目標是從其他文章的類別(訓練集)擷取某些文章的類別(測試集)。
[4]:
graph = art_philo_science(metadata=True)
adjacency = graph.adjacency
features = graph.biadjacency
names = graph.names
names_features = graph.names_col
names_labels = graph.names_labels
labels_true = graph.labels
position = graph.position
[5]:
adjacency
[5]:
<30x30 sparse matrix of type '<class 'numpy.bool_'>'
with 240 stored elements in Compressed Sparse Row format>
[6]:
print(names)
['Isaac Newton' 'Albert Einstein' 'Carl Linnaeus' 'Charles Darwin'
'Ptolemy' 'Gottfried Wilhelm Leibniz' 'Carl Friedrich Gauss'
'Galileo Galilei' 'Leonhard Euler' 'John von Neumann' 'Leonardo da Vinci'
'Richard Wagner' 'Ludwig van Beethoven' 'Bob Dylan' 'Igor Stravinsky'
'The Beatles' 'Wolfgang Amadeus Mozart' 'Richard Strauss' 'Raphael'
'Pablo Picasso' 'Aristotle' 'Plato' 'Augustine of Hippo' 'Thomas Aquinas'
'Immanuel Kant' 'Bertrand Russell' 'David Hume' 'René Descartes'
'John Stuart Mill' 'Socrates']
[7]:
print(len(names))
30
[8]:
features
[8]:
<30x11 sparse matrix of type '<class 'numpy.int64'>'
with 101 stored elements in Compressed Sparse Row format>
[9]:
print(names_features)
['contribution' 'theory' 'invention' 'time' 'modern' 'century' 'study'
'logic' 'school' 'author' 'compose']
[10]:
len(names_features)
[10]:
11
[11]:
print(names_labels)
['science' 'arts' 'philosophy']
[12]:
# Number of labels
n_labels = len(set(labels_true))
GCN
預設的 GNN 是一個空間圖形卷積網路 (GCN)。
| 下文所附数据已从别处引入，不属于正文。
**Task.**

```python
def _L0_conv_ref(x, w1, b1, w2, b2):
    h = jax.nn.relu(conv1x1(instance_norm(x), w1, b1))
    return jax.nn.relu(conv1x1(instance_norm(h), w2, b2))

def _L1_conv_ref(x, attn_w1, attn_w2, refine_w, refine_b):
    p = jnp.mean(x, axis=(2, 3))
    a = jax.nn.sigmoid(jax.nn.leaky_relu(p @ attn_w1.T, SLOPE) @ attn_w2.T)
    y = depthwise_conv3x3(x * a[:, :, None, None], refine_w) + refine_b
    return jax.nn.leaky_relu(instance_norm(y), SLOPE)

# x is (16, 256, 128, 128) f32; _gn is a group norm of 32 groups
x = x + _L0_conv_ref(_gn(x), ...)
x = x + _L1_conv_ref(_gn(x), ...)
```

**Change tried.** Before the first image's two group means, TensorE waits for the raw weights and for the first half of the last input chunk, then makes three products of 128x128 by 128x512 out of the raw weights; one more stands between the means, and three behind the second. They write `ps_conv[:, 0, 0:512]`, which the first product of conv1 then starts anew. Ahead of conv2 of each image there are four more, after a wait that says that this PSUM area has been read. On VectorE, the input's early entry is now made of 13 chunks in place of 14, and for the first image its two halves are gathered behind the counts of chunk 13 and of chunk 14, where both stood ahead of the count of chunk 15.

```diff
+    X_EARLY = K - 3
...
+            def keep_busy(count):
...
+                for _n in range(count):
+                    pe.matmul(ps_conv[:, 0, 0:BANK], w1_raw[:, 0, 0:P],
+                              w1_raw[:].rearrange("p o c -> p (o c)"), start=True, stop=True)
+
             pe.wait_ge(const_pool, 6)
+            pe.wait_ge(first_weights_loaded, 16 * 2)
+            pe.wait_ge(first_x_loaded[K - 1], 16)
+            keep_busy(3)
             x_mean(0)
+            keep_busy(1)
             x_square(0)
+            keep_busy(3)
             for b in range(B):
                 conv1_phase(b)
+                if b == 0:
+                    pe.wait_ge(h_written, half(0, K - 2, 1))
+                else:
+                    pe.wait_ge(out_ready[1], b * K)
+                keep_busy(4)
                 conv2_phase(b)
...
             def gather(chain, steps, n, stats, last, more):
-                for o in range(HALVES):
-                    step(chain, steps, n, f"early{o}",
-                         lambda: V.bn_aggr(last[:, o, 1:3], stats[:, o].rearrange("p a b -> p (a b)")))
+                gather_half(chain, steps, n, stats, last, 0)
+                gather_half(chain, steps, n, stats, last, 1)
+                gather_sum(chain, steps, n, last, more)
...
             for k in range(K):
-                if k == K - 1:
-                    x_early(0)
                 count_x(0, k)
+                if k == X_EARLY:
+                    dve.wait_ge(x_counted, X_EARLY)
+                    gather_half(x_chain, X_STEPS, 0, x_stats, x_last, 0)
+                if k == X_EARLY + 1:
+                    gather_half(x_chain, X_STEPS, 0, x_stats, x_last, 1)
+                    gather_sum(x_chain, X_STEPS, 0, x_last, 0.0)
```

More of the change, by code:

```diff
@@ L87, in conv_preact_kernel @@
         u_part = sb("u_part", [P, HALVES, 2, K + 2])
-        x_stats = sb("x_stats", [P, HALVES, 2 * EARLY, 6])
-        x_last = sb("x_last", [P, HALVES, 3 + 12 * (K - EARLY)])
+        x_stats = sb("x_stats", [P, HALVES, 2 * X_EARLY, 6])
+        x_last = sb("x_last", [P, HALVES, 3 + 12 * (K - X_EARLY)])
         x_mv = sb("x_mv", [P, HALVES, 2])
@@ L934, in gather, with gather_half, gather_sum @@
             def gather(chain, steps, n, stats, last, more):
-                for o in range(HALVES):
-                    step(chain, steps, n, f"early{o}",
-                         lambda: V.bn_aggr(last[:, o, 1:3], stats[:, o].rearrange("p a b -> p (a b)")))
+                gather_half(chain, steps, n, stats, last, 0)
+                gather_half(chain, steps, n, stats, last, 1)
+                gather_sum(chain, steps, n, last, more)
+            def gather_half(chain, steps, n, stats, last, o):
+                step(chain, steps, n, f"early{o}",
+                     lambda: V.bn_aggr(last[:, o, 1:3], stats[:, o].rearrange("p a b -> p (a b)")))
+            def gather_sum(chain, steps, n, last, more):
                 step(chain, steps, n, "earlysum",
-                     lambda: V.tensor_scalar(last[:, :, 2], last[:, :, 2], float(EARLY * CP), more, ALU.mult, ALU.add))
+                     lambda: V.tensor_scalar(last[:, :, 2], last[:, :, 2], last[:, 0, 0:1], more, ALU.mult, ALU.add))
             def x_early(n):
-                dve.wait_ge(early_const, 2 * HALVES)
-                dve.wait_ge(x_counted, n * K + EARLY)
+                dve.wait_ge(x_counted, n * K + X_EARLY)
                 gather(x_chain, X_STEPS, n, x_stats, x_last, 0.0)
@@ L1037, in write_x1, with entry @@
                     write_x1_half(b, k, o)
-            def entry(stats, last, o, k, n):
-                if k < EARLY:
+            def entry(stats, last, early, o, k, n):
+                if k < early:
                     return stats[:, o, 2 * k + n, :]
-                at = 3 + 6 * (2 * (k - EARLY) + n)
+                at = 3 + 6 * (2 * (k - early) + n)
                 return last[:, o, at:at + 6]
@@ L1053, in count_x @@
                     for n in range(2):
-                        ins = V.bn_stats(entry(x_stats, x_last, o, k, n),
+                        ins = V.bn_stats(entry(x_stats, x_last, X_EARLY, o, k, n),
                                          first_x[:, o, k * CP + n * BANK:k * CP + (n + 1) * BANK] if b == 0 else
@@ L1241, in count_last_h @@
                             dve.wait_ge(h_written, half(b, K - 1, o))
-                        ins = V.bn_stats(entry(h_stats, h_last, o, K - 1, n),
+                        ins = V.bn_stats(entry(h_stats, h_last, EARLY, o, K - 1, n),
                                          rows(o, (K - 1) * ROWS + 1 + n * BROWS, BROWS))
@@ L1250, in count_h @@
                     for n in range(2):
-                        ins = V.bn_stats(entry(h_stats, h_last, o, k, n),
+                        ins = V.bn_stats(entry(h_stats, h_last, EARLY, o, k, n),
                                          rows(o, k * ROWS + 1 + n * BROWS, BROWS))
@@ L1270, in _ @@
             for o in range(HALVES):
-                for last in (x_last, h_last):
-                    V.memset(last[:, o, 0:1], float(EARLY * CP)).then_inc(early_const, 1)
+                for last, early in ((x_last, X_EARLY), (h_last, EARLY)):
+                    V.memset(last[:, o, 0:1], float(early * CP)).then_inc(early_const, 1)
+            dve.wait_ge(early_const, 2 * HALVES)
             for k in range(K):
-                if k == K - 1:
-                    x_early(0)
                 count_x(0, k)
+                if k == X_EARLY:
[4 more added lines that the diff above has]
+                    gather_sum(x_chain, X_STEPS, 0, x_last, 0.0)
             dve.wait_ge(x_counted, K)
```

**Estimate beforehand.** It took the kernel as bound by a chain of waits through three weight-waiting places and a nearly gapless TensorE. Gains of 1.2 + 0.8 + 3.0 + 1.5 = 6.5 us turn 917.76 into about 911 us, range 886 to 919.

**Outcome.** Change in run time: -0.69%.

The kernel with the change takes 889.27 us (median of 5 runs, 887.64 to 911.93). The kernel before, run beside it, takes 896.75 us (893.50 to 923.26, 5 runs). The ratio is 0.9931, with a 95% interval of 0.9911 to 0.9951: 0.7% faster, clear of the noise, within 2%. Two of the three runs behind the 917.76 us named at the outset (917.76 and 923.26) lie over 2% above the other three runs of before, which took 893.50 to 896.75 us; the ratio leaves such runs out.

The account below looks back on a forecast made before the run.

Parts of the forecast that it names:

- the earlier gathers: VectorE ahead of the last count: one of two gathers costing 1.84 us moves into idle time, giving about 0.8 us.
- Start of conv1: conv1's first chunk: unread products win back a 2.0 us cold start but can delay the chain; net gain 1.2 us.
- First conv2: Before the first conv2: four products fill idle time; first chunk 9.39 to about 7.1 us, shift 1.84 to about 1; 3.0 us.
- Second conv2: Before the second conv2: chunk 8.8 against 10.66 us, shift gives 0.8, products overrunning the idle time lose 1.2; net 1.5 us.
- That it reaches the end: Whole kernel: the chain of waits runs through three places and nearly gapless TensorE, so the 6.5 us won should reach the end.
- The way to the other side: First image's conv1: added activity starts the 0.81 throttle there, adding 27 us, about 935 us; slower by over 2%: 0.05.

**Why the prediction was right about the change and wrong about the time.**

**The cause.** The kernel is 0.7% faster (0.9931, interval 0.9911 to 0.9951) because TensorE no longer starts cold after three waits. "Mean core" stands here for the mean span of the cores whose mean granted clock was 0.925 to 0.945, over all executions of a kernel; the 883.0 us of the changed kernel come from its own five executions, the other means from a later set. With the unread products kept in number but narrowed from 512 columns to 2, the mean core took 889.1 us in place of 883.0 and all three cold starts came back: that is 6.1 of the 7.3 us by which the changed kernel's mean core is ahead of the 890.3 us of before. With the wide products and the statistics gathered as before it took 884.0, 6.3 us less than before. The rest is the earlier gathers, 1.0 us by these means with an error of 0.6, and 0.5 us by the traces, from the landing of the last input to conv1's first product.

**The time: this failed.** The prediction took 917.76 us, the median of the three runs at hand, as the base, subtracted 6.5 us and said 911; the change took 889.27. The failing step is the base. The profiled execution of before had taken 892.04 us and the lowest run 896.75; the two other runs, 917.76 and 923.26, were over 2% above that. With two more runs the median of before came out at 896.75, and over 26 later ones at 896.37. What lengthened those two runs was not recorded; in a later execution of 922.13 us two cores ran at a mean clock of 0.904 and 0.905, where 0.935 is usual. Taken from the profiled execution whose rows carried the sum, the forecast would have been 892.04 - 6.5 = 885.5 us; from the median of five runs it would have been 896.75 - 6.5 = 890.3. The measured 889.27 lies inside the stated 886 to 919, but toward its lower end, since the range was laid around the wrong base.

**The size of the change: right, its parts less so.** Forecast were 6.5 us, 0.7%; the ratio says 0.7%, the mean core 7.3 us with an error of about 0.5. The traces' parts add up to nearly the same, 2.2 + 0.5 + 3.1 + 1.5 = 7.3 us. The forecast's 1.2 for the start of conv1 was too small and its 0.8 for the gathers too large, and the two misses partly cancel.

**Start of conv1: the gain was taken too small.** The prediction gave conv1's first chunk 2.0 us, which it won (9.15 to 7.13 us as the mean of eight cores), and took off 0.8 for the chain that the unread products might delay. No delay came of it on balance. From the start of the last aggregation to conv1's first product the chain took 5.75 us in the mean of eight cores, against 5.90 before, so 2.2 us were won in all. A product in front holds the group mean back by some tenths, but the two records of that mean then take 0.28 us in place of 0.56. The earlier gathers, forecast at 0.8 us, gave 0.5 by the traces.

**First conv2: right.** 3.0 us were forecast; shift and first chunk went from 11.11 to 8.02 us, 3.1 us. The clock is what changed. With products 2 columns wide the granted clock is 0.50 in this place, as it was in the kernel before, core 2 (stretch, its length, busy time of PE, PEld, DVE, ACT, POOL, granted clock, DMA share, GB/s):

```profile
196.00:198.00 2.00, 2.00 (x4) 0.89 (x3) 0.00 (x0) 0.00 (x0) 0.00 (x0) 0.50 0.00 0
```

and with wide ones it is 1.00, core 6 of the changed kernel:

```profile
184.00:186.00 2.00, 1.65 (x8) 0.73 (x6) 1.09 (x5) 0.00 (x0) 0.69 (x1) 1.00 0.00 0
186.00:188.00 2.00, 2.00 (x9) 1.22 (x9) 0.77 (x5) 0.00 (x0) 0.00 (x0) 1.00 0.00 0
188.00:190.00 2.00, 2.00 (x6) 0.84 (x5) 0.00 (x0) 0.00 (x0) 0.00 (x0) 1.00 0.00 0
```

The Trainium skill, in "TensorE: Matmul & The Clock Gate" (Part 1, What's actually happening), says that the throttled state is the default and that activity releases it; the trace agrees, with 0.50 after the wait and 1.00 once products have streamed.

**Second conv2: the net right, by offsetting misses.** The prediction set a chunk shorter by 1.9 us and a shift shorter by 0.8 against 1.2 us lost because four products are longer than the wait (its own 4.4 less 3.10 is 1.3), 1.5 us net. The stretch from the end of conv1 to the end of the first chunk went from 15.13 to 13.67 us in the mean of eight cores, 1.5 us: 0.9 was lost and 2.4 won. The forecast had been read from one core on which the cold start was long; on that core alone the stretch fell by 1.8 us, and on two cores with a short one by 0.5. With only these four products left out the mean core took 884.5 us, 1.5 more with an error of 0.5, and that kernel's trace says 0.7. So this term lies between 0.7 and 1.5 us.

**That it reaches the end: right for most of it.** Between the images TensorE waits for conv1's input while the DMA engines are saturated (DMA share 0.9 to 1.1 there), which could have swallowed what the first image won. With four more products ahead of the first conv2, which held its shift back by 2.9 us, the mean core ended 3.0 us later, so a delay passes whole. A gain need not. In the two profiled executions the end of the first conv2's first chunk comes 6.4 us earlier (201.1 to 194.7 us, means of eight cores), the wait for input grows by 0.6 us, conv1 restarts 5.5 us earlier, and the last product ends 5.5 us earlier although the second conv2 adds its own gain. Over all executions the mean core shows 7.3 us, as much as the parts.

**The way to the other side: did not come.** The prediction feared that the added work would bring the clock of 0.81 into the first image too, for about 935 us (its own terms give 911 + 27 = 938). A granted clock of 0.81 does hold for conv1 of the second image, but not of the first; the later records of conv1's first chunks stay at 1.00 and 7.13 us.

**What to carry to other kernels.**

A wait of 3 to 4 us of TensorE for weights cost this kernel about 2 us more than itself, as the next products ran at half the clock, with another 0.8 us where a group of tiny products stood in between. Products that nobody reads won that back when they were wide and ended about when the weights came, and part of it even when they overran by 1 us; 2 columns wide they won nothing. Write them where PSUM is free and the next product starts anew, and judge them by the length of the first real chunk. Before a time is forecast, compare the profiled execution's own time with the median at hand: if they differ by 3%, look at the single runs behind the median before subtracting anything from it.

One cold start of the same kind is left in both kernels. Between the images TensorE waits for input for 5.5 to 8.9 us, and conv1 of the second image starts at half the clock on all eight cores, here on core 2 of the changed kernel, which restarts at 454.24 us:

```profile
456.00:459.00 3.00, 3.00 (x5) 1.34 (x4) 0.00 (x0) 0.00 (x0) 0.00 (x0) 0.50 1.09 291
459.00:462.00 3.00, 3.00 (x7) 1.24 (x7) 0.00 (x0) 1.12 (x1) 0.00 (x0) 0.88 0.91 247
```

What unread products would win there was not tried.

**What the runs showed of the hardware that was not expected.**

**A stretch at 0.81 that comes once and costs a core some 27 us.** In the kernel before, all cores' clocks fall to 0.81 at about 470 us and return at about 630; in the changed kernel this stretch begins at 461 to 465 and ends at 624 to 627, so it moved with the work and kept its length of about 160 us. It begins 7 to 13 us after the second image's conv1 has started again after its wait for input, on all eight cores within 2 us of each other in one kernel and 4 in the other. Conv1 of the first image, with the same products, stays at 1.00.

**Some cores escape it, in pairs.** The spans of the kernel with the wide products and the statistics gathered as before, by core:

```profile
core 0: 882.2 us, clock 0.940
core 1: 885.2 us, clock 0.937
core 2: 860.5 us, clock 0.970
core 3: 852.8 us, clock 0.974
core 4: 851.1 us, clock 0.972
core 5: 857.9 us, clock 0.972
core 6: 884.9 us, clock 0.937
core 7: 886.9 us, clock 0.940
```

我們在此使用一個隱藏層。可以透過參數 dims
(維度清單)指定更多隱藏層。
[13]:
# GNN classifier with a single hidden layer
hidden_dim = 5
gnn = GNNClassifier(dims=[hidden_dim, n_labels],
layer_types='Conv',
activations='ReLu',
verbose=True)
[14]:
print(gnn)
GNNClassifier(
Convolution(layer_type: conv, out_channels: 5, activation: ReLu, use_bias: True, normalization: both, self_embeddings: True)
Convolution(layer_type: conv, out_channels: 3, activation: Cross entropy, use_bias: True, normalization: both, self_embeddings: True)
)
[15]:
# Training set
labels = labels_true.copy()
np.random.seed(42)
train_mask = np.random.random(size=len(labels)) < 0.5
labels[train_mask] = -1
[16]:
# Training
labels_pred = gnn.fit_predict(adjacency, features, labels, n_epochs=200, random_state=42)
In epoch 0, loss: 1.053, train accuracy: 0.462
In epoch 20, loss: 0.834, train accuracy: 0.692
In epoch 40, loss: 0.819, train accuracy: 0.692
In epoch 60, loss: 0.831, train accuracy: 0.692
In epoch 80, loss: 0.839, train accuracy: 0.692
In epoch 100, loss: 0.839, train accuracy: 0.692
In epoch 120, loss: 0.825, train accuracy: 0.692
In epoch 140, loss: 0.771, train accuracy: 0.769
In epoch 160, loss: 0.557, train accuracy: 1.000
In epoch 180, loss: 0.552, train accuracy: 1.000
[17]:
# History for each training epoch
gnn.history_.keys()
[17]:
dict_keys(['loss', 'train_accuracy'])
[18]:
# Accuracy on test set
test_mask = ~train_mask
get_accuracy_score(labels_true[test_mask], labels_pred[test_mask])
[18]:
1.0
[19]:
# Visualization
image = visualize_graph(adjacency, position=position, names=names, labels=labels_pred)
SVG(image)
[19]:
[20]:
# probability distribution over labels
probs = gnn.predict_proba()
[21]:
label = 1
scores = probs[:, label]
[22]:
# Visualization
image = visualize_graph(adjacency, position=position, names=names, scores=scores)
SVG(image)
[22]:
GraphSAGE
另一個可用的 GNN 是 GraphSAGE。
[23]:
# GraphSAGE layers
gnn = GNNClassifier(dims=[5, 3], layer_types='Sage')
[24]:
print(gnn)
GNNClassifier(
Convolution(layer_type: sage, out_channels: 5, activation: ReLu, use_bias: True, normalization: left, self_embeddings: True, sample_size: 25)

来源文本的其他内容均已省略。